Questo intervento è il secondo di una serie. Si tratta del risultato di un lavoro di ricerca e approfondimento svolto da Non una di meno Trieste, in occasione della prima assemblea pubblica contro la chiusura dei consultori, tenuta in campo San Giacomo il 31 maggio 2023. Nelle prossime settimane pubblicheremo anche altri interventi: invitiamo alla diffusione di questi testi e delle informazioni che contengono. Lo smantellamento della sanità pubblica sta avvenendo nel silenzio, dietro la cortina retorica della riorganizzazione e dell’efficientamento: è fondamentale che le persone che abitano nella nostra città sappiano cosa sta succedendo e possano avere gli strumenti per individuare le responsabilità.
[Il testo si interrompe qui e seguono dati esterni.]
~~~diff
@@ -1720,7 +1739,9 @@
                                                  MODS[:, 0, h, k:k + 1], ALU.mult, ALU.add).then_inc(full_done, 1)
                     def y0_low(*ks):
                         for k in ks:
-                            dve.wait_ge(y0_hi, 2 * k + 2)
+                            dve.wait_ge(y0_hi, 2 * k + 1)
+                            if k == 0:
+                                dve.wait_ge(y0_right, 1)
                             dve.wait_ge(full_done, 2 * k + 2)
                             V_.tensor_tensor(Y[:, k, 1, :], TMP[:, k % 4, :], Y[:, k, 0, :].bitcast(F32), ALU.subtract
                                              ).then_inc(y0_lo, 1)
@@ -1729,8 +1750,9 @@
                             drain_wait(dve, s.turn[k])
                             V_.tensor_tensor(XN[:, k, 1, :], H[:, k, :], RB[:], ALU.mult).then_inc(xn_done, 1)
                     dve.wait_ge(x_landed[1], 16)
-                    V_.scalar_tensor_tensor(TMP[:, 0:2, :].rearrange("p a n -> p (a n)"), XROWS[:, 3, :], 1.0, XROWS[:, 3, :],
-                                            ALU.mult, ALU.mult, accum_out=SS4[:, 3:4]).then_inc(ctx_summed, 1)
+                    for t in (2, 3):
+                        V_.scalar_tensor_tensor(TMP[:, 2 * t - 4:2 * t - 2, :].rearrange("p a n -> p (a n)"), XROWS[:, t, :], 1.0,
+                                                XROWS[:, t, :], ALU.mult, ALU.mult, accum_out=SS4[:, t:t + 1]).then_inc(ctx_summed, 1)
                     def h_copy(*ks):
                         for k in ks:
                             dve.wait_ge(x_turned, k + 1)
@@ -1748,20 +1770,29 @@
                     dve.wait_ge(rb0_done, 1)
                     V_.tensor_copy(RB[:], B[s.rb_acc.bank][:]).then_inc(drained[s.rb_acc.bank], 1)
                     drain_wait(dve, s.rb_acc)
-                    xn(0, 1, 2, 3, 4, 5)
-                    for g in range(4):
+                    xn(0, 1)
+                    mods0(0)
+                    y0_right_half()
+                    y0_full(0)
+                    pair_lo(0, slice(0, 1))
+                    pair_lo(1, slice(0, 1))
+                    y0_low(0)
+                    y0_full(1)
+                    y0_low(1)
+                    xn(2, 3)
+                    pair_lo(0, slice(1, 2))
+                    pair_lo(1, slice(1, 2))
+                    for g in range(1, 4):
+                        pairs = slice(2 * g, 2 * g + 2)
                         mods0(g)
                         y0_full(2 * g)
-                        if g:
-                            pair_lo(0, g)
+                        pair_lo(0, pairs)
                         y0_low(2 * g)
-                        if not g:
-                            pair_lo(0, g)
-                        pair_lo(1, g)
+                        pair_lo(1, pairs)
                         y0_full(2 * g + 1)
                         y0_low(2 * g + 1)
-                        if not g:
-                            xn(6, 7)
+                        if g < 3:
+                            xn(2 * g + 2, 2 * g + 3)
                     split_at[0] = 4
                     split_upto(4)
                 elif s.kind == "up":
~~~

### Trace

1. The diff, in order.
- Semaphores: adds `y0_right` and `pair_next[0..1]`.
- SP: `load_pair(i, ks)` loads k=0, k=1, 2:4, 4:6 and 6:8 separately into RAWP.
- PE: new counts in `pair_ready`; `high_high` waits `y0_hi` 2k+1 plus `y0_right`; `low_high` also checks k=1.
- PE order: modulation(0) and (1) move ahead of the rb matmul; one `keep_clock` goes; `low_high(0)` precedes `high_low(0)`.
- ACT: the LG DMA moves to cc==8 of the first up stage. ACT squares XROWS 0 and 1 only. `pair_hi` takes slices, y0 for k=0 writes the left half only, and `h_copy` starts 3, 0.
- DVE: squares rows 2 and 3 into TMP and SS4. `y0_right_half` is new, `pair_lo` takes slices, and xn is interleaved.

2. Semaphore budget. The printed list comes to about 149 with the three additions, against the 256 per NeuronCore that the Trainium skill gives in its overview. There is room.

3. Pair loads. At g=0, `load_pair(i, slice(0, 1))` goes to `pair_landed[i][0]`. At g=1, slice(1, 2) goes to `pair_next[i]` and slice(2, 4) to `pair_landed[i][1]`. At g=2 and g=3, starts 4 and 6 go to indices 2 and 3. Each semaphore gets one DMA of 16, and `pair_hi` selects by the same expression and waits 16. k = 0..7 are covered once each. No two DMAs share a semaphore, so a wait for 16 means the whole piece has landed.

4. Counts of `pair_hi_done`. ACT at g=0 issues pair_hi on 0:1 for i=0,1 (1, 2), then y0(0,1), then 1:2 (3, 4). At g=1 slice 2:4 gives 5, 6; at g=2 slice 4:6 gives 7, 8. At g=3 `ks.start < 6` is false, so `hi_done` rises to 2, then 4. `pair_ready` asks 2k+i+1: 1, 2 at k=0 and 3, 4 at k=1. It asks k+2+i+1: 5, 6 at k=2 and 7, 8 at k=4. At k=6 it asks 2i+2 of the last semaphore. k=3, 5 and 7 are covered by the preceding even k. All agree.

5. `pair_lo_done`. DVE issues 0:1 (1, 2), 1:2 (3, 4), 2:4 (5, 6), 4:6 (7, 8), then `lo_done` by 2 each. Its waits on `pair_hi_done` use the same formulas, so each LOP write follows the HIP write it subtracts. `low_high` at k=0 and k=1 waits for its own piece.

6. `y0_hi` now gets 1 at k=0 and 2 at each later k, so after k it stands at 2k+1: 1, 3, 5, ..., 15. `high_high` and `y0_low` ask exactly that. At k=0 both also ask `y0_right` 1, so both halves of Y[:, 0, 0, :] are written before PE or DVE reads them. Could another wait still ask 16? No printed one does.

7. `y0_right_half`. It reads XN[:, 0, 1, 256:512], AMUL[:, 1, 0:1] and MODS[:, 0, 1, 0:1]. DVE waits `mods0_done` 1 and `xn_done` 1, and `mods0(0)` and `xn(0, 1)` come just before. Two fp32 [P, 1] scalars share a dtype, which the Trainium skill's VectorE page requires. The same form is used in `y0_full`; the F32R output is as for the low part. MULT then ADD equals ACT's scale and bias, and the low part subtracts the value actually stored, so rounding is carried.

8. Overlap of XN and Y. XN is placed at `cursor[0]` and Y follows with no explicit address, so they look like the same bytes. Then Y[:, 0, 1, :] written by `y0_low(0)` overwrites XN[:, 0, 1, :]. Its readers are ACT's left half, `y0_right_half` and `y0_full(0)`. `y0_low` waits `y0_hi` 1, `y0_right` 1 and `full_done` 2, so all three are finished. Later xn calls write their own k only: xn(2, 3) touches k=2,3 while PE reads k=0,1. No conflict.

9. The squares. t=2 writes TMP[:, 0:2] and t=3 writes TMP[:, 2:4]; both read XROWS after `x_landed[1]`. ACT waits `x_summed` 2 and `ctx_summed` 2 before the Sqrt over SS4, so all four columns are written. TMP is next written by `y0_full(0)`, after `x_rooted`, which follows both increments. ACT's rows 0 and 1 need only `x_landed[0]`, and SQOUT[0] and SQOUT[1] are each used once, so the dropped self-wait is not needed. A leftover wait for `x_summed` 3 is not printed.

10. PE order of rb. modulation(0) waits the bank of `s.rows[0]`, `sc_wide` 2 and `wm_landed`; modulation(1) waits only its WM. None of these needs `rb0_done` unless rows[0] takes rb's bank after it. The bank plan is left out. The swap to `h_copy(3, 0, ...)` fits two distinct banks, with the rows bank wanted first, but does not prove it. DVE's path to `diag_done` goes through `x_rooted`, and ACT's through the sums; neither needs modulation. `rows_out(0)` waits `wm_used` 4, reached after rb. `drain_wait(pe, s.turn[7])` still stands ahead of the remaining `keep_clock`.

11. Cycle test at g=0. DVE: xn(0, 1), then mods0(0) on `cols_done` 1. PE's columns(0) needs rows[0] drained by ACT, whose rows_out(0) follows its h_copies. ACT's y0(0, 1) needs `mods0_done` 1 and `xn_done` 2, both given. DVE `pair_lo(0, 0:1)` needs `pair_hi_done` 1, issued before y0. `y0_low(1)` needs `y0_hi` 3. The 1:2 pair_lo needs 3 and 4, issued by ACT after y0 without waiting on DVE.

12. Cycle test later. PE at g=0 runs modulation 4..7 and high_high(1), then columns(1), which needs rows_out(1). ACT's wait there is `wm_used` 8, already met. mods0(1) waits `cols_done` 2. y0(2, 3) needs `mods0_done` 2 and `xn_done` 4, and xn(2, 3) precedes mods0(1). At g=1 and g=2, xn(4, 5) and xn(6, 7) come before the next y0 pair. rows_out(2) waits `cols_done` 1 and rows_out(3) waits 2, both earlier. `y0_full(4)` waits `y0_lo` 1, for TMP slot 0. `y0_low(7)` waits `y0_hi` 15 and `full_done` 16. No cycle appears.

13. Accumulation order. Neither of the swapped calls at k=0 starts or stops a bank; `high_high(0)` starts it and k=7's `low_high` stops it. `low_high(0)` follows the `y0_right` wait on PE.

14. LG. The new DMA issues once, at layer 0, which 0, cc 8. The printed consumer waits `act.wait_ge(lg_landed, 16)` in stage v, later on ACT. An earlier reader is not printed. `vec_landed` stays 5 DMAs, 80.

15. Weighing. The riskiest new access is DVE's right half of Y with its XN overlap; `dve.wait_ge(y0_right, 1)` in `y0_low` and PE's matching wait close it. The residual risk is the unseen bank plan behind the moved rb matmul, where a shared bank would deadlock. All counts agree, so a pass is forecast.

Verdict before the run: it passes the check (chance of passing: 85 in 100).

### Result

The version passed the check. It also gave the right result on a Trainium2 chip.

I consultori familiari sono stati normati dalla legge 405/75. La norma ne delinea gli scopi, definisce il personale che deve essere garantito al loro interno, stabilisce che siano gratuiti, così come gratuiti devono (dovrebbero) essere i farmaci prescritti da questo servizio socio-sanitario.

Nei Consultori possiamo fare una visita ginecologica, avere informazioni e prescrizioni dei metodi contraccettivi, ottenere la certificazione per l’interruzione volontaria di gravidanza, soprattutto se siamo minorenni, anche senza il consenso dei genitori. Nei consultori si fa prevenzione, con lo screening per il papilloma virus e l’insegnamento dell’auto esame al seno. Possiamo avere informazioni durante la gravidanza, partecipare ai percorsi nascita, avere informazioni e supporto per l’allattamento al seno. Nei Consultori possiamo avere sostegno psicologico, informazioni sulla sessualità, supporto relazionale, a prescindere dal nostro orientamento e identità di genere.

La loro nascita è strettamente legata ai movimenti femministi degli anni Settanta e si inserisce in un più ampio contesto di riforme che hanno inciso sulla liberazione delle donne. Il divorzio, la riforma del diritto di famiglia (che ha ad esempio abolito la potestà maritale sia sulla donna che sui figli), la lunga strada verso l’aborto sicuro e gratuito, non ancora conclusa. Nascono esperienze di consultori autogestiti, in cui si intrecciano il sapere professionale e i saperi situati, in cui ad esempio si parla di sessualità sfidando i limiti di un paese cattolico.

La legge perciò inquadra quello che già stava avvenendo, in un momento in cui il Servizio Sanitario Nazionale e le USL dovevano ancora essere introdotte (SSN 1978), e delega la programmazione dei consultori alle regioni.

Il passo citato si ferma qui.